Detection and localisation of magnetic objects

Detection and localisation of hidden magnetic objects is studied. The concomitant disturbance of the earth magnetic field is exploited. Magnetic fields and or gradients are measured with a number of sensors. Two point models for magnetic fields are selected for the analysis: the magnetic dipole and its quadrupole extension. It is shown how to apply least squares analysis of the data in order to detect and localise magnetised objects. The theoretical framework is tested in simulations, including noise. Two methods to do the minimisation are chosen. The formalism performs well in the simulations. Detection and localisation of the model objects is successful. No decisive differences in performance of the two minimisation methods are found. Results for the position parameters are reliable in any case. We have evaluated the goodness of fit in our simulations.
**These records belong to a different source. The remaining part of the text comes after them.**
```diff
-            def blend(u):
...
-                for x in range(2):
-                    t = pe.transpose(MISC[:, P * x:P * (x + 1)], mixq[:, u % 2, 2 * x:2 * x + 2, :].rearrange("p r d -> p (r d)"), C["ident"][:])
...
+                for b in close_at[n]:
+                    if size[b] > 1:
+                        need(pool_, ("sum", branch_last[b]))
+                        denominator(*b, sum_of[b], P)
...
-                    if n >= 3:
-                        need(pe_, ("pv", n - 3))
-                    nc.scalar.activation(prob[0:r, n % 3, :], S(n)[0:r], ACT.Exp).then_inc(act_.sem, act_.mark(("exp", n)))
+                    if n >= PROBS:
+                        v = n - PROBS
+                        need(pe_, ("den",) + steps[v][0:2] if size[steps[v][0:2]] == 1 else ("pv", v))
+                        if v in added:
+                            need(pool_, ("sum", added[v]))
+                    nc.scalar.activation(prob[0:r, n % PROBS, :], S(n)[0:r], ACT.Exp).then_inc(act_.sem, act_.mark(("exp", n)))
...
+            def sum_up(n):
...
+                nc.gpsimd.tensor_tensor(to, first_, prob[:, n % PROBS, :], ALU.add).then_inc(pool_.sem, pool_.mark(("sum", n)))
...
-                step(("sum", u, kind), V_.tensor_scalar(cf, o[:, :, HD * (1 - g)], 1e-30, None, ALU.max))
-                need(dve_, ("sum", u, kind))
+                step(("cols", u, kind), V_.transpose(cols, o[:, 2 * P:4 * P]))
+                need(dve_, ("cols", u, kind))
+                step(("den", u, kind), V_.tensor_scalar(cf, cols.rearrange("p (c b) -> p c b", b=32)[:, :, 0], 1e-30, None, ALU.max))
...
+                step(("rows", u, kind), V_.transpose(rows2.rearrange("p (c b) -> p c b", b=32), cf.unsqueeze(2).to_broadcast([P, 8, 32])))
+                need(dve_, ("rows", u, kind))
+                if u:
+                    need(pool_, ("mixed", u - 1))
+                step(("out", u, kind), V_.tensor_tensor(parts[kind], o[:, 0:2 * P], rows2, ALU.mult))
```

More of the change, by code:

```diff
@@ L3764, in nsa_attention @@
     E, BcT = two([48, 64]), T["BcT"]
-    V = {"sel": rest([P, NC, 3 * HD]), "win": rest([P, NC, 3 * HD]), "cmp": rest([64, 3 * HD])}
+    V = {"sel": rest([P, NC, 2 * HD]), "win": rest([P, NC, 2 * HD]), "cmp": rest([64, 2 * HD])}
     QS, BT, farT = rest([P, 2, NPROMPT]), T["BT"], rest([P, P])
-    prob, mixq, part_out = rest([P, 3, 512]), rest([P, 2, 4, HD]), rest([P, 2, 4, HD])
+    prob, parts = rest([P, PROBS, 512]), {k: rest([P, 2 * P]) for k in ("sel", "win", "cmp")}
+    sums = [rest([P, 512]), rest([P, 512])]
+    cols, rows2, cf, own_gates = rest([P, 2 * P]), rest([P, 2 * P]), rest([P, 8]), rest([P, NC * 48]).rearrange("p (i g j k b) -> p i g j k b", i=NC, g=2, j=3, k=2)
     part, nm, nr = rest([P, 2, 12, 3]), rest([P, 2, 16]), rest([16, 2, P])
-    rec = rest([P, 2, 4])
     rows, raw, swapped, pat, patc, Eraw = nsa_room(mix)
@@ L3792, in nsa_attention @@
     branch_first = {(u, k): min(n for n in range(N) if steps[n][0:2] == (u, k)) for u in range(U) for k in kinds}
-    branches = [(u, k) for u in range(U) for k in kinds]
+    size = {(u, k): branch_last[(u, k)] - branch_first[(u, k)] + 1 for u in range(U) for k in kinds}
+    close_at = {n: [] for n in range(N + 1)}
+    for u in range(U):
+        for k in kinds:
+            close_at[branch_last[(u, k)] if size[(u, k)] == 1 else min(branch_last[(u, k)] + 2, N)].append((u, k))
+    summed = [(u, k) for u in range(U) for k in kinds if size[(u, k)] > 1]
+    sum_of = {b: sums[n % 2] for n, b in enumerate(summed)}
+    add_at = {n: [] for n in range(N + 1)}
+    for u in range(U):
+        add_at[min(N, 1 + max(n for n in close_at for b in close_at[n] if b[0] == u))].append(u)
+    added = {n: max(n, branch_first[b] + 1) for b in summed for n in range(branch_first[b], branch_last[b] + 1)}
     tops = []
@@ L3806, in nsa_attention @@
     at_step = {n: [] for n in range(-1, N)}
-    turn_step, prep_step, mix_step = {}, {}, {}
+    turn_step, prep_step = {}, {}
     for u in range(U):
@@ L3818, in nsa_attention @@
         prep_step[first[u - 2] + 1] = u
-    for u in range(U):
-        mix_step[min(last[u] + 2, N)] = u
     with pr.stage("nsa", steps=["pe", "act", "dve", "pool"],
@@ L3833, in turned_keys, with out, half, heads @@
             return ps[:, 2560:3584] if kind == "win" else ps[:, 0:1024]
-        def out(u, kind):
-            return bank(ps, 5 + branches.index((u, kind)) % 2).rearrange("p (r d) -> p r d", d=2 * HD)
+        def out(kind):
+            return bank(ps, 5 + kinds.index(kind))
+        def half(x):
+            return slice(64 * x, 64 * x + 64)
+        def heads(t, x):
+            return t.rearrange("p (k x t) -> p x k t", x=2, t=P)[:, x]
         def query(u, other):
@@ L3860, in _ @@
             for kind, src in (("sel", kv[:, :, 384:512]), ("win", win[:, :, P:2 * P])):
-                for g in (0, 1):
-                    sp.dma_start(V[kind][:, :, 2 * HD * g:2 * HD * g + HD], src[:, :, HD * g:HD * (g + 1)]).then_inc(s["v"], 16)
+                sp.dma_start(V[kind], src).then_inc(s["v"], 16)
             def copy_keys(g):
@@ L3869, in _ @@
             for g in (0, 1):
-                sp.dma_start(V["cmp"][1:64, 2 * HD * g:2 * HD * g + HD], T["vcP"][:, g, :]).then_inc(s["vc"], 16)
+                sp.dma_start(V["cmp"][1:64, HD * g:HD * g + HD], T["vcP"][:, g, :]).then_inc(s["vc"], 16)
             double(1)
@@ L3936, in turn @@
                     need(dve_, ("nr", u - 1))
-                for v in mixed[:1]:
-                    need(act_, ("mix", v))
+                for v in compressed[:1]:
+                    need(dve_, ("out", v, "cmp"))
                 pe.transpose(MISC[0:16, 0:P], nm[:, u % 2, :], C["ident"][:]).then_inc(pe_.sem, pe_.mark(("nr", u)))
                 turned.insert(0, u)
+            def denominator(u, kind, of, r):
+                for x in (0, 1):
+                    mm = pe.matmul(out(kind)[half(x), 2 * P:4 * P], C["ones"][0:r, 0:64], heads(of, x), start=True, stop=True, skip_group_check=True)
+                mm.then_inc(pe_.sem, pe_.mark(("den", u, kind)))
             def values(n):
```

Theoretical and simulated chi-square distributions are compared for different fit models and noise distributions with satisfactory results. The obtained parameter distributions are Gaussian. Measurements are performed to test the algorithms on real data collected for three ferromagnetic objects: a magnet, pipe and block. The magnet is easily localised, the pipe reasonably well. The block cannot be localised: its field variations cannot be distinguished from background field variations. Subsequent simulations show that using gradiometers improves the performances of the algorithms. The effects of a number of controllable parameters are evaluated.